- What is needed -
Using the data below, work out how many lines contain "RAWS", and report only that number.

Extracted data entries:
== Segment start ==

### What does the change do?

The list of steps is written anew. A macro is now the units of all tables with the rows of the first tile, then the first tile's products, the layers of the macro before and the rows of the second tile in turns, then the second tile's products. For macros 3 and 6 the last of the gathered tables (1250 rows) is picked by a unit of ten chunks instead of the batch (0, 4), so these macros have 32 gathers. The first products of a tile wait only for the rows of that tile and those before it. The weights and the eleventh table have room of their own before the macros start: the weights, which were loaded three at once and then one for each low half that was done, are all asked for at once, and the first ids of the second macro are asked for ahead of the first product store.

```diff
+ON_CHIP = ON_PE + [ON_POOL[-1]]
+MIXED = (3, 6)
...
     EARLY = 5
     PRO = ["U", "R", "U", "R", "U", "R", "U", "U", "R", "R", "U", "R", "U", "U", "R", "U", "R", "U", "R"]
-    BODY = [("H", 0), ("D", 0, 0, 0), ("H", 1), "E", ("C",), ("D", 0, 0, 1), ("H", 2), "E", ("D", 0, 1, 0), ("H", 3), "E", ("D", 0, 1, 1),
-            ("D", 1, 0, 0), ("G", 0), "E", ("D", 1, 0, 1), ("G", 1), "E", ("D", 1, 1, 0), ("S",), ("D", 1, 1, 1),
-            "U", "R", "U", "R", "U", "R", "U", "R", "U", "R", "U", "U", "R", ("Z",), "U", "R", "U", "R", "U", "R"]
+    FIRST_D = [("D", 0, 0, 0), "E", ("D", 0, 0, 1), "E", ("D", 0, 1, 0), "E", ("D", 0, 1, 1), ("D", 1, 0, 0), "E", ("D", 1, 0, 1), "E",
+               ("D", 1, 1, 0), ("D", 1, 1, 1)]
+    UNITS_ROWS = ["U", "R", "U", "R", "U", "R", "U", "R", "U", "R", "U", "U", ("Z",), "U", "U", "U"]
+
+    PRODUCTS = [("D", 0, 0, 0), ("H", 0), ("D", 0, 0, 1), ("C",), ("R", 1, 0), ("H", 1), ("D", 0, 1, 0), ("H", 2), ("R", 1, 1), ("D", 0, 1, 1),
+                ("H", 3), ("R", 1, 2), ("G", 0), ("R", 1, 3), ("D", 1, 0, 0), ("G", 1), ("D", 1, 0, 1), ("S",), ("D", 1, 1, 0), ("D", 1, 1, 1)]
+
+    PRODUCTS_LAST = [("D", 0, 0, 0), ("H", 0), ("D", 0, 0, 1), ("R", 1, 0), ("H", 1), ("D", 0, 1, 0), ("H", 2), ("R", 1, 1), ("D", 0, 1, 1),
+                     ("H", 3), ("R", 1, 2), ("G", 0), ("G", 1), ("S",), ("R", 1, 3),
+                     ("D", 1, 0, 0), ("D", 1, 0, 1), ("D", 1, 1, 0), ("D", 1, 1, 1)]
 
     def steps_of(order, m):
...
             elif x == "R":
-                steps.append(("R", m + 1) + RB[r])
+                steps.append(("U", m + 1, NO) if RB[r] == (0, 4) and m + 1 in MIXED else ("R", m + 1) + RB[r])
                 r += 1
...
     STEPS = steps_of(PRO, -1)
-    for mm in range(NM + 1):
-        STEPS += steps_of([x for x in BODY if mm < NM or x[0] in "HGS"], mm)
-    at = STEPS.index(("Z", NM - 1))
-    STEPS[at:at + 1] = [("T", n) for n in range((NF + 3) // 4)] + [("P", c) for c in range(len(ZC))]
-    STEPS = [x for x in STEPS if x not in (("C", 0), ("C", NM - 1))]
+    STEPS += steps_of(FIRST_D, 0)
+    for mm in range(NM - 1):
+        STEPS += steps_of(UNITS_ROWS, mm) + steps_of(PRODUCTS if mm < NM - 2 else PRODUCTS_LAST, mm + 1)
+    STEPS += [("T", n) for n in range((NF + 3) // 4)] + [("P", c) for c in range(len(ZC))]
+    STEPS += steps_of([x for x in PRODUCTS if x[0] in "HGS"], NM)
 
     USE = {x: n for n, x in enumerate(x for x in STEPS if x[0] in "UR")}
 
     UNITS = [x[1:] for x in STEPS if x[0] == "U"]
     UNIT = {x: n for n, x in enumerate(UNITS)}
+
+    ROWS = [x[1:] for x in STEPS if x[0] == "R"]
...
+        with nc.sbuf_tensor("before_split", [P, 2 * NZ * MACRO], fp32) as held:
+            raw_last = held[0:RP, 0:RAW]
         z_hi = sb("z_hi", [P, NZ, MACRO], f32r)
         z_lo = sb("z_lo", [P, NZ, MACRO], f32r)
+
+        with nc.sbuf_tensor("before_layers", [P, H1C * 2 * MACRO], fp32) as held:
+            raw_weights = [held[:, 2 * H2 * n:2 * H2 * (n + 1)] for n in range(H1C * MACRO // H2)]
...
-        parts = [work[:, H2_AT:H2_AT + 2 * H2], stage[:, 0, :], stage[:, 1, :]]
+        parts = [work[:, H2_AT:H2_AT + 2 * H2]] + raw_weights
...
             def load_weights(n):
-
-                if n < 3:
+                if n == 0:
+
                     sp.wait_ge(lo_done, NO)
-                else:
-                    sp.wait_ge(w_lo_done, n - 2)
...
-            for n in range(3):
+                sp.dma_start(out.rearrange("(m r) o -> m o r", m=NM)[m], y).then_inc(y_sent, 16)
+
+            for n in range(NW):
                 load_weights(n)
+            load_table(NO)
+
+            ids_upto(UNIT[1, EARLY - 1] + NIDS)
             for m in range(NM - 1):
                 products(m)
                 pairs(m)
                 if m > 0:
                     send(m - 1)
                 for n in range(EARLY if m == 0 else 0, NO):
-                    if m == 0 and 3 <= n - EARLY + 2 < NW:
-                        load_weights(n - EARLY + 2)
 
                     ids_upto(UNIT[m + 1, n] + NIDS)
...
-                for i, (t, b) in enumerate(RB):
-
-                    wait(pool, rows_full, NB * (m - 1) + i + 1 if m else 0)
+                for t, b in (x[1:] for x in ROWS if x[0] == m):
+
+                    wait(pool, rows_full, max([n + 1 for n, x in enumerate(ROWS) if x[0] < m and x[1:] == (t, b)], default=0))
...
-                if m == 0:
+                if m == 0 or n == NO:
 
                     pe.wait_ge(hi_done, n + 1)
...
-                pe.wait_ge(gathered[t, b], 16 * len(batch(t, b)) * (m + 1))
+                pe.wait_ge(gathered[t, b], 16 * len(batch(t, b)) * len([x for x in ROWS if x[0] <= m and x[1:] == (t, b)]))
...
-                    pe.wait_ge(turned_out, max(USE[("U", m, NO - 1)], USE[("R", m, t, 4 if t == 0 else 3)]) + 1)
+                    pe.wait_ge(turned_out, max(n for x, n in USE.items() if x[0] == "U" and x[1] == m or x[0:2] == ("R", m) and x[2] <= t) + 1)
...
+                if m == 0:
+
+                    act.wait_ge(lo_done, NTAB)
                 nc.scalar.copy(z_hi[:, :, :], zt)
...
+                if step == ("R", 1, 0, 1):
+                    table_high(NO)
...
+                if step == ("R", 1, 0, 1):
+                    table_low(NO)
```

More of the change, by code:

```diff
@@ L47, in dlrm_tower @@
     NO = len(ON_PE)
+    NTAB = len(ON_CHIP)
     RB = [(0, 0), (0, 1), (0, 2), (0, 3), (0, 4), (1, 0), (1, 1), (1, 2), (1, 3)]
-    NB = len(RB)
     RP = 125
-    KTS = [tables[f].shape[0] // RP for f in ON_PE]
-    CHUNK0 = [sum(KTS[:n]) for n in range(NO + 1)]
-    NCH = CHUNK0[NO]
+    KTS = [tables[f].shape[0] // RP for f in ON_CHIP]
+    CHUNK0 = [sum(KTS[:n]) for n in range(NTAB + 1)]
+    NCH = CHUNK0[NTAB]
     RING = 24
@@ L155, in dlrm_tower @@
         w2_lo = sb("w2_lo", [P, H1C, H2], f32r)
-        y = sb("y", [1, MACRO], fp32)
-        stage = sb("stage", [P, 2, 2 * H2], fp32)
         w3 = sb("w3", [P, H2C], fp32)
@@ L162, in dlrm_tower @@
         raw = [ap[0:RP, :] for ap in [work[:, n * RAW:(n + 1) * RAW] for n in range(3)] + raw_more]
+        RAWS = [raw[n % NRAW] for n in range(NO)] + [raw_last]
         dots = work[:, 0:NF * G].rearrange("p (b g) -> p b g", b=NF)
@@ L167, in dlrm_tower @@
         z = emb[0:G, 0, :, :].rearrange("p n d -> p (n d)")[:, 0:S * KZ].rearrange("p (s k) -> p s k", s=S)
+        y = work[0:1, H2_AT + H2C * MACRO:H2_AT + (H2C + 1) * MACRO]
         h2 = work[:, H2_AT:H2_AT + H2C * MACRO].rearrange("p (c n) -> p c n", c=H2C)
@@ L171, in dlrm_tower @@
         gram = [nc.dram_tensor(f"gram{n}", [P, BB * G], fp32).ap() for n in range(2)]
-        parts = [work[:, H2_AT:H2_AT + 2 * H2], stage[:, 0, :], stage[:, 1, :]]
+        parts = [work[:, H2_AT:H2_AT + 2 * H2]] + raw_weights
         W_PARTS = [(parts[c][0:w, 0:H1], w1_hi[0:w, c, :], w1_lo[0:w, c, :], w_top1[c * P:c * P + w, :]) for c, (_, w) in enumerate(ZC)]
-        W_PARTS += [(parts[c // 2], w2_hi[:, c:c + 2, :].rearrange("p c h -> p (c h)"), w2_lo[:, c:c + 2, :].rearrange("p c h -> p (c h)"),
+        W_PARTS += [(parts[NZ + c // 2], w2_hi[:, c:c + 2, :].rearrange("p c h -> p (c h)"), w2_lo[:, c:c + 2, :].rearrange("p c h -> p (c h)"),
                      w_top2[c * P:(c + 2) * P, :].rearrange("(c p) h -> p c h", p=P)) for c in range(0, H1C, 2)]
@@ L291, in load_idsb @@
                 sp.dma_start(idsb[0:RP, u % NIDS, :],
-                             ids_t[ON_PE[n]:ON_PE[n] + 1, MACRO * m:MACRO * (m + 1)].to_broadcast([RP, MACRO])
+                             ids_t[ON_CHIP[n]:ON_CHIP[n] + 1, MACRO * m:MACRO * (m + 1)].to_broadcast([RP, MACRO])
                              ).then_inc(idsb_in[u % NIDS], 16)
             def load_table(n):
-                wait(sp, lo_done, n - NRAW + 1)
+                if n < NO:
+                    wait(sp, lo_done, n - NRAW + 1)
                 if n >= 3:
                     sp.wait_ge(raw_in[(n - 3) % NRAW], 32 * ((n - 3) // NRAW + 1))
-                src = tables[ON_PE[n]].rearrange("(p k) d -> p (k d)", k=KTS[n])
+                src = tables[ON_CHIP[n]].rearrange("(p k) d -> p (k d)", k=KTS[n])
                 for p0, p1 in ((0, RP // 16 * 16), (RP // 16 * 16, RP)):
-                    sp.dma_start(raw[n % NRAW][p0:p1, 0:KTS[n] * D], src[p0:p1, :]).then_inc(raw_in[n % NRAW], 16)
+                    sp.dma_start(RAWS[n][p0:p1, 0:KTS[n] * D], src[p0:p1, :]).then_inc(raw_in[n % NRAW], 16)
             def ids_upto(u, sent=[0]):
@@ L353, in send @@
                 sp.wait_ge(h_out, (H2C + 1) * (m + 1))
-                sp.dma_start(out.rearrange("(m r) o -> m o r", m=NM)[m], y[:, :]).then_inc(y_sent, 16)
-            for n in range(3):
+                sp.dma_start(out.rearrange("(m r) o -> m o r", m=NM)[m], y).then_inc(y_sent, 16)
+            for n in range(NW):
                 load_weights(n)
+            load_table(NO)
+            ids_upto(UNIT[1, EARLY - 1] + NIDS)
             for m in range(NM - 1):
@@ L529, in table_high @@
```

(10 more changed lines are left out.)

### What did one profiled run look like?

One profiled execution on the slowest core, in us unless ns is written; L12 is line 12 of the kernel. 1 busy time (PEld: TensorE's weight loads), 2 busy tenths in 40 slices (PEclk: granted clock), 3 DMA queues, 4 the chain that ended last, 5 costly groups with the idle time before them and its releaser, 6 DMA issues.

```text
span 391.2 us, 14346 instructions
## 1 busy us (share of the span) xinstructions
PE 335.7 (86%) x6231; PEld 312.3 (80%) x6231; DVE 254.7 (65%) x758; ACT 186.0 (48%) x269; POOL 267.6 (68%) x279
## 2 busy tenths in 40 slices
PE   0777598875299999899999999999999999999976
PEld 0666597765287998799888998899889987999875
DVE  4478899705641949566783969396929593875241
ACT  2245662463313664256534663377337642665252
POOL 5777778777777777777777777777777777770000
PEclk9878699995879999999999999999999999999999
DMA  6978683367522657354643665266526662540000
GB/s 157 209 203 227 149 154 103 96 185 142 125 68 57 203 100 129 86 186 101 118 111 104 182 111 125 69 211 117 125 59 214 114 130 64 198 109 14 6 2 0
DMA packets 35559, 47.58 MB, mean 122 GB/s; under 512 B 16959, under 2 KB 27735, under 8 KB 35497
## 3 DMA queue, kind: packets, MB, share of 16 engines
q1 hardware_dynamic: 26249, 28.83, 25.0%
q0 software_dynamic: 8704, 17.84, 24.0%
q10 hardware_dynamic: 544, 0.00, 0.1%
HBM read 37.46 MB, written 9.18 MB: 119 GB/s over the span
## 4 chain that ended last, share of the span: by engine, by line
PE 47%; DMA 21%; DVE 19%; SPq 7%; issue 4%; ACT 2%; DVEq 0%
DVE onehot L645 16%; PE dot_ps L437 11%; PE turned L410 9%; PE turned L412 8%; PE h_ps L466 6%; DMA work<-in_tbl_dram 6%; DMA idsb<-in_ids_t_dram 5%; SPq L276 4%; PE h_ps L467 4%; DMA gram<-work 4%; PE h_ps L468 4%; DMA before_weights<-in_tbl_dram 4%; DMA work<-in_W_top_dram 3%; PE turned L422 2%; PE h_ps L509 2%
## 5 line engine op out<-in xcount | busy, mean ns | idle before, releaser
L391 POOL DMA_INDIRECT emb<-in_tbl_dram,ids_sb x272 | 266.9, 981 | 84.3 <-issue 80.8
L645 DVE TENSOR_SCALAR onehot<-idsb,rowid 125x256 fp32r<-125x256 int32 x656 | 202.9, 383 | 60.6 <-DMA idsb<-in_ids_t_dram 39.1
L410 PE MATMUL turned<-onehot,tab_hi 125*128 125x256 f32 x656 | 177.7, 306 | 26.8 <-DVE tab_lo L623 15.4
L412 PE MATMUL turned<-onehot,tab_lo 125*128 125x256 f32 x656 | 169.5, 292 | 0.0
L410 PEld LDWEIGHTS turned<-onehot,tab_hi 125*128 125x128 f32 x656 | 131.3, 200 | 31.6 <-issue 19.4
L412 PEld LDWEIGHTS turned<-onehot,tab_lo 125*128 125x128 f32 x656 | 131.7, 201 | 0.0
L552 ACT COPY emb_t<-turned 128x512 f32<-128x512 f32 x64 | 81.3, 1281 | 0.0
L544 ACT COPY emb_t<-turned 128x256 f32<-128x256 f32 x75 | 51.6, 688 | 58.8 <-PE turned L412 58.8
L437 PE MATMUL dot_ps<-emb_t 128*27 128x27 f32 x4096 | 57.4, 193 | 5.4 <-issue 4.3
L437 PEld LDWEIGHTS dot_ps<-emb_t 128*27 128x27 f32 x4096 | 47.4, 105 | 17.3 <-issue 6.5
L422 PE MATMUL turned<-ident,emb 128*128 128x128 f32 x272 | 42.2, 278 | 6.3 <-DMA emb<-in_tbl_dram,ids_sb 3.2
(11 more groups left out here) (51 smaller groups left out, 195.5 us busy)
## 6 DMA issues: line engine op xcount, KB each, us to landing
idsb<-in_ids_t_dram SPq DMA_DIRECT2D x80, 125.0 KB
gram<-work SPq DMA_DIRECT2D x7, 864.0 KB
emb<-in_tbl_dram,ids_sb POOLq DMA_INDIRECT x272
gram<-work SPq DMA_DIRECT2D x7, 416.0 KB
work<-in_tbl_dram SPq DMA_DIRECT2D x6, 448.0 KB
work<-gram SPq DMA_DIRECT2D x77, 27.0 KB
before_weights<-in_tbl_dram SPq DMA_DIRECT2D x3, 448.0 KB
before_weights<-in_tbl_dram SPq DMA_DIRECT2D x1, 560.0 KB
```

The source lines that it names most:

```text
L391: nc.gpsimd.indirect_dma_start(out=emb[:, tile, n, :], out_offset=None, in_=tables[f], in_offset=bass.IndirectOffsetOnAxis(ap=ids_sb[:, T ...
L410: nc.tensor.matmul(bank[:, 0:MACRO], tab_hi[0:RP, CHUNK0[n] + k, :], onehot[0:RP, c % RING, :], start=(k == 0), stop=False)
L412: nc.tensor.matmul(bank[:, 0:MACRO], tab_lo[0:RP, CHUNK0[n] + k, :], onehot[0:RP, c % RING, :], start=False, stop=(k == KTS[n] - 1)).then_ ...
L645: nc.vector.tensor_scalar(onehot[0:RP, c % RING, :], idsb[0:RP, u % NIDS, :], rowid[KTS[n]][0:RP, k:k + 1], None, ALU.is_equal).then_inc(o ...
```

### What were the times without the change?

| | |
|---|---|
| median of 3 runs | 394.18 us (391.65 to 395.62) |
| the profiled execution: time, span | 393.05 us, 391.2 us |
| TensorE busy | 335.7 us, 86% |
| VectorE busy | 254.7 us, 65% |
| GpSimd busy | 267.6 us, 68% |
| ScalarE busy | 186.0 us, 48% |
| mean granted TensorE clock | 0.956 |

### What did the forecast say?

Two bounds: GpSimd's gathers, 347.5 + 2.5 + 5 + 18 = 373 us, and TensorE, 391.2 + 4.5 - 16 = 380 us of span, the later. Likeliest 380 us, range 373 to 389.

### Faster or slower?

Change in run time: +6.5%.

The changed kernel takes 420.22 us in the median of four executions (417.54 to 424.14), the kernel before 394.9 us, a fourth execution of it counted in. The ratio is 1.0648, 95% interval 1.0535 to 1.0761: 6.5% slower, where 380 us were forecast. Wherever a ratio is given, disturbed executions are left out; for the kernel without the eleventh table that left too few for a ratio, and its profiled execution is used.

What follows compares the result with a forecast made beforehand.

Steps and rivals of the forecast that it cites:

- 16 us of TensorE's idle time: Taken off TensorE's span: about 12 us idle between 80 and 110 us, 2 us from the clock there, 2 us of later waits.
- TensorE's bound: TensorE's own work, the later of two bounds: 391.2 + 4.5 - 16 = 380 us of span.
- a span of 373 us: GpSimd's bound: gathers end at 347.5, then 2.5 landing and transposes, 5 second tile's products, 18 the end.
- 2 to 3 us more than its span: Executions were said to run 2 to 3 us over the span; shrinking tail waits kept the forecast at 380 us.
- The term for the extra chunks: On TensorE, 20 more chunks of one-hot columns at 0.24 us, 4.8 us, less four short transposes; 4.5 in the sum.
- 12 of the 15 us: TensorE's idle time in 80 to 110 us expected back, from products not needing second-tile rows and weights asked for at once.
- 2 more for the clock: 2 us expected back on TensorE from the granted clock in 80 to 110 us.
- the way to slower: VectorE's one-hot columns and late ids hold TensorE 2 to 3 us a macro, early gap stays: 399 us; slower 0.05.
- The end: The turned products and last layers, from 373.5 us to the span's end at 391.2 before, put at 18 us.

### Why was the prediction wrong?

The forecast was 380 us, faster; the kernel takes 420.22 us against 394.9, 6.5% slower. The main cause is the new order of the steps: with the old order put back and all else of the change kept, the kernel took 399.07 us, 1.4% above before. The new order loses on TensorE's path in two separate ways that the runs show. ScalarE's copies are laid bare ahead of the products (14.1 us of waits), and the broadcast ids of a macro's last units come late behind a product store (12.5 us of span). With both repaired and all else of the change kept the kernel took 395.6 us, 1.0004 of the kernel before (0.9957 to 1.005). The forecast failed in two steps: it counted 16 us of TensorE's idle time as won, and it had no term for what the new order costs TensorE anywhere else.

== Segment end ==

- Answer to this problem -
2